Figure 3. Seq2Seq model with Copying mechanism

As can be seen from Figure 3, the Decoder part of the model hides the layer state vector


Update and


Are significantly different from previous models. As shown in the lower right of Figure 3, the State Update process can be clearly divided into several parts: The first part is the solid line of the blue arrow on the left, which is information from Attentive


; The second part is


Is the same as the previous attention model; But the third part


It is not only the embedding produced by the last time step, but also splices with a selective Read vector.
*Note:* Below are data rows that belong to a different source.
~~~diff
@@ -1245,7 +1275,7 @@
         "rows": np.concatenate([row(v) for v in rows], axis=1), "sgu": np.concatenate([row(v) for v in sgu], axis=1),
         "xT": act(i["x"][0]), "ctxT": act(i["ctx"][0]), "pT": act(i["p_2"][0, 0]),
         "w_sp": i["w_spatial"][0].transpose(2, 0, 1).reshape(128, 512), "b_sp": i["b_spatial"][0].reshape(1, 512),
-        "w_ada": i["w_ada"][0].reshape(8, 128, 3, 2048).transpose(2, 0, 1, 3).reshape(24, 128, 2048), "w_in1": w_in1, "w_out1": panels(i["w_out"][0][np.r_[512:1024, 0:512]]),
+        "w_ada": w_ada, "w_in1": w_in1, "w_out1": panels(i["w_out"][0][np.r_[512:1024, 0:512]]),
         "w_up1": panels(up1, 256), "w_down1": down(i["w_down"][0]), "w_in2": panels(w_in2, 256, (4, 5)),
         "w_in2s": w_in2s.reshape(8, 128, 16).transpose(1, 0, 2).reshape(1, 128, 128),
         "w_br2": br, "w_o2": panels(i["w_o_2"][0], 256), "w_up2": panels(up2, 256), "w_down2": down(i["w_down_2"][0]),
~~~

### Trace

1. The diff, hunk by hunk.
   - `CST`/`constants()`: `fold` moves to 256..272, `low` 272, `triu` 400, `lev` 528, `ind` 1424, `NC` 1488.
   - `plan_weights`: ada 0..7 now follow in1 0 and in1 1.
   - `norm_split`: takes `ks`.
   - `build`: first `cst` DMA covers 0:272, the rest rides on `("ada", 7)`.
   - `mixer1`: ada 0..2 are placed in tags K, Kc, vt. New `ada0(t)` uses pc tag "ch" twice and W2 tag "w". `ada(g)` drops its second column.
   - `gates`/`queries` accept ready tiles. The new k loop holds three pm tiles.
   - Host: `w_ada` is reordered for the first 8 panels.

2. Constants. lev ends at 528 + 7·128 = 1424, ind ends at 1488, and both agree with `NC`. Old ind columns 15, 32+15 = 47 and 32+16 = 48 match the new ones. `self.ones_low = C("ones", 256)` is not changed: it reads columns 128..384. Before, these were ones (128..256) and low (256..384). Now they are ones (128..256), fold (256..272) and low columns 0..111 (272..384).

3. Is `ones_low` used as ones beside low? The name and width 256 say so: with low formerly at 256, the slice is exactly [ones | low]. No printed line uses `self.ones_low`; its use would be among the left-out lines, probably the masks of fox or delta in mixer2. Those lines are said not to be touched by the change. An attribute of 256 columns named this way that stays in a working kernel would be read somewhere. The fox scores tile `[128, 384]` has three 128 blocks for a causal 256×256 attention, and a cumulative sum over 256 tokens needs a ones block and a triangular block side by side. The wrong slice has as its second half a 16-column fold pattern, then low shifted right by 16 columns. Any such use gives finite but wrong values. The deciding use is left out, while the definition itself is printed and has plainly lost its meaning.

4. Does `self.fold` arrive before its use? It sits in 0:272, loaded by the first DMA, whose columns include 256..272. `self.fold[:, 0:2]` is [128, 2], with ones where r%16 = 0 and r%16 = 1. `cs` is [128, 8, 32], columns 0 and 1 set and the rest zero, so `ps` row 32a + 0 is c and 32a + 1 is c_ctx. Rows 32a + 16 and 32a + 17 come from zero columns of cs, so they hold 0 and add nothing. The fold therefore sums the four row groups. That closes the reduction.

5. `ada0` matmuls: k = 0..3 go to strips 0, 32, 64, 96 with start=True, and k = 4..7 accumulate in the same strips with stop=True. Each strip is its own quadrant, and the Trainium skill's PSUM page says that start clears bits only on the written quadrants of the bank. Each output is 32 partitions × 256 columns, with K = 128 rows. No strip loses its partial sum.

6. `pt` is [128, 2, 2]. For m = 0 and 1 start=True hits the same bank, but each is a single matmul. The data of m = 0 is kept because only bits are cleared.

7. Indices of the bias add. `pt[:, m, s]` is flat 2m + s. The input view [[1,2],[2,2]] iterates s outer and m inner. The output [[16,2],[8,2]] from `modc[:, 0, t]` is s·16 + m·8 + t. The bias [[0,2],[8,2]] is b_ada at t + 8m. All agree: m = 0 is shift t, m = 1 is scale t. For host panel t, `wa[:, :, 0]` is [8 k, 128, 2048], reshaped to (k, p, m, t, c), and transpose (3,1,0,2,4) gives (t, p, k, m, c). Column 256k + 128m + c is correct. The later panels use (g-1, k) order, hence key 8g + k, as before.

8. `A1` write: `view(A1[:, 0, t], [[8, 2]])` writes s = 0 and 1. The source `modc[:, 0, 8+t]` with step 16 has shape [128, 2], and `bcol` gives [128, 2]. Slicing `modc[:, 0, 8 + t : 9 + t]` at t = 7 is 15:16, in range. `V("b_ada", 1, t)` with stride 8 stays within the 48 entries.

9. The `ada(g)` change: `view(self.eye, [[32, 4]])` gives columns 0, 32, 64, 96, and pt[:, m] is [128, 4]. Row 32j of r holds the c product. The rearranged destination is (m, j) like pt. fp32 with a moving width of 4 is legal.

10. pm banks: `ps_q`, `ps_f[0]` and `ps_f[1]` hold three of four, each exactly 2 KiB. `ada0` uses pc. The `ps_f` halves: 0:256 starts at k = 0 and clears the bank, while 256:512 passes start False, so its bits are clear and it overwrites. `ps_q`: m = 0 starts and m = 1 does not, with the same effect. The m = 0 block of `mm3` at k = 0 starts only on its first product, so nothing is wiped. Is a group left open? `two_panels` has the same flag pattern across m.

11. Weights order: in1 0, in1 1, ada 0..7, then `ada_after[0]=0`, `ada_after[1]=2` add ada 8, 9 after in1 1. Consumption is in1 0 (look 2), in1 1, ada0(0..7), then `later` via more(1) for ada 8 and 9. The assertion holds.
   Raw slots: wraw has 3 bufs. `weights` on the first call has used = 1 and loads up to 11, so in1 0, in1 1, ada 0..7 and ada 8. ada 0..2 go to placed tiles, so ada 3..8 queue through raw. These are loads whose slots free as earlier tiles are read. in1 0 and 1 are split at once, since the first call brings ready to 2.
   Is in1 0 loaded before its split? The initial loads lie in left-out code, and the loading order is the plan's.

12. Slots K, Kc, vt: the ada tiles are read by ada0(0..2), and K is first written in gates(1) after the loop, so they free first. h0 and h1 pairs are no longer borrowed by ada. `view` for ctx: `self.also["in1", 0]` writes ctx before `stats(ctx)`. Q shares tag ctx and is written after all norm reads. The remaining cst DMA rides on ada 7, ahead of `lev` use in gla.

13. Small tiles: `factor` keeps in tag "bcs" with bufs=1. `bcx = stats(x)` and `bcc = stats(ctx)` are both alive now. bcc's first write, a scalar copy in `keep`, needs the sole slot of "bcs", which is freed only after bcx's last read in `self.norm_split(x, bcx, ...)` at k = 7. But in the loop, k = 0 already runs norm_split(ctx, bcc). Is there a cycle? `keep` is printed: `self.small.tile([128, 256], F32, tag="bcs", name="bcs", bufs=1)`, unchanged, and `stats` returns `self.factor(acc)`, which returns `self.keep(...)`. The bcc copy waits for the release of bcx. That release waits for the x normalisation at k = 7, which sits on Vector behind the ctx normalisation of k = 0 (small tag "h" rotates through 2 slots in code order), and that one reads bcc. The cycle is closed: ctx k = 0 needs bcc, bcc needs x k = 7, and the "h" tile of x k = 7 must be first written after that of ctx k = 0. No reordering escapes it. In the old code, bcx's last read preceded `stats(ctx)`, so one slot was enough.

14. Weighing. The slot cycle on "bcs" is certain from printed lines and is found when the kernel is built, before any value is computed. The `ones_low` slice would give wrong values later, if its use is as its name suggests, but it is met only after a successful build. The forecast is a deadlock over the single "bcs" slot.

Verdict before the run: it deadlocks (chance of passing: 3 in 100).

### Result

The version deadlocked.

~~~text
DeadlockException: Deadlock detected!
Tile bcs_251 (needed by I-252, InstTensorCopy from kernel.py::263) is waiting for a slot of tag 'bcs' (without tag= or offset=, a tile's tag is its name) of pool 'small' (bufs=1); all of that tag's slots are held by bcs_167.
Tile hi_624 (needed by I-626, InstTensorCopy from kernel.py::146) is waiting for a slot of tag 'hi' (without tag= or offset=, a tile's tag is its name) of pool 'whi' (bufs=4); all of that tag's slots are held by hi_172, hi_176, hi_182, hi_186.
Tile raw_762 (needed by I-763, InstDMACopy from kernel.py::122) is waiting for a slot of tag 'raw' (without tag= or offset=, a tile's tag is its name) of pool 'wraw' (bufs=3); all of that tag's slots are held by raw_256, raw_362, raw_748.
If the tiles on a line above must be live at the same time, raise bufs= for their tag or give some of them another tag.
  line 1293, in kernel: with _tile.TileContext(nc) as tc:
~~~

This vector is actually calculated in a similar way to the attention mechanism, which calculates the position related information of the decoder and the hidden layer state of each time step of the encoder. Provides information for the subsequent copy-mode.

Generate-mode and copy-mode in the upper right of Figure 3 are two probability calculation formulas for generating keyword text. The generate-mode on the left is the same as that of the classical model. Copy-mode calculates the probability of generating each word from the source sequence, and the sum of the two probabilities is


The probability of the target word of the position is shown in the formula.


Note that g and C in the formula represent two generation modes respectively. And g and C are calculated in the same way as the generated words


It is related to the relationship between two thesaurus V and X (source text thesaurus), which is clearly described in Figure2 in the original text and will not be repeated here.

Fourthly, the significance of Copying mechanism model in keywords extraction of game text

It can be seen from the above description that if one of the important keywords in a text is not one of the high-frequency words in the whole training set or in Vocabulary, then it is possible to solve this problem better by Copying directly from the original text in a situation where traditional attention-seq2seq is unable to do so. At the same time, as a classical generation model, compared with Textrank and other methods, it adds a lot of knowledge learned from thousands of training corpus, which can balance the advantages of “extraction” and “generation” models.

Let’s close with a simple example.

In League of Kings, the 5V5 match is popular among many players. Players can match by themselves or invite friends to open the game together. In 5V5, it is not individual show operation that can control the whole game, but more tacit cooperation between teams. Reasonable lineup collocation, clear division of labor on the battlefield, players of the hero’s operation skills…… (excerpts)

GroundTruth: 5V5 King Valley; League of Kings; A novice

Seq2Seq with Copying Mechanism (Top5)

TextRank (Top5)

1. King Academy

hero

2. The League of Kings

2. The enemy

3. 5V5 King’s Canyon

3. To kill

4. A novice

4. His teammates

5. 5V5 League of Kings

Development of 5.

  1. 1. Kings college
  2. hero
  3. 2. King union

2. The enemy

  1. 3. 5V5 King’s Canyon

3. To kill

  1. 4. A novice

4. His teammates

  1. 5. 5v5 league of Kings

Development of 5.

According to the test set, the Seq2Seq method based on DNN is 4% higher than TextRank P1@5, 8% higher than R1@5 and 5.4% higher than F1@5, which preliminatively proves the effectiveness of this method.

Next, the performance of keyword extraction needs to be further improved from data and model levels, and the robustness of results can also be increased from the perspective of ensemble of multi-model results.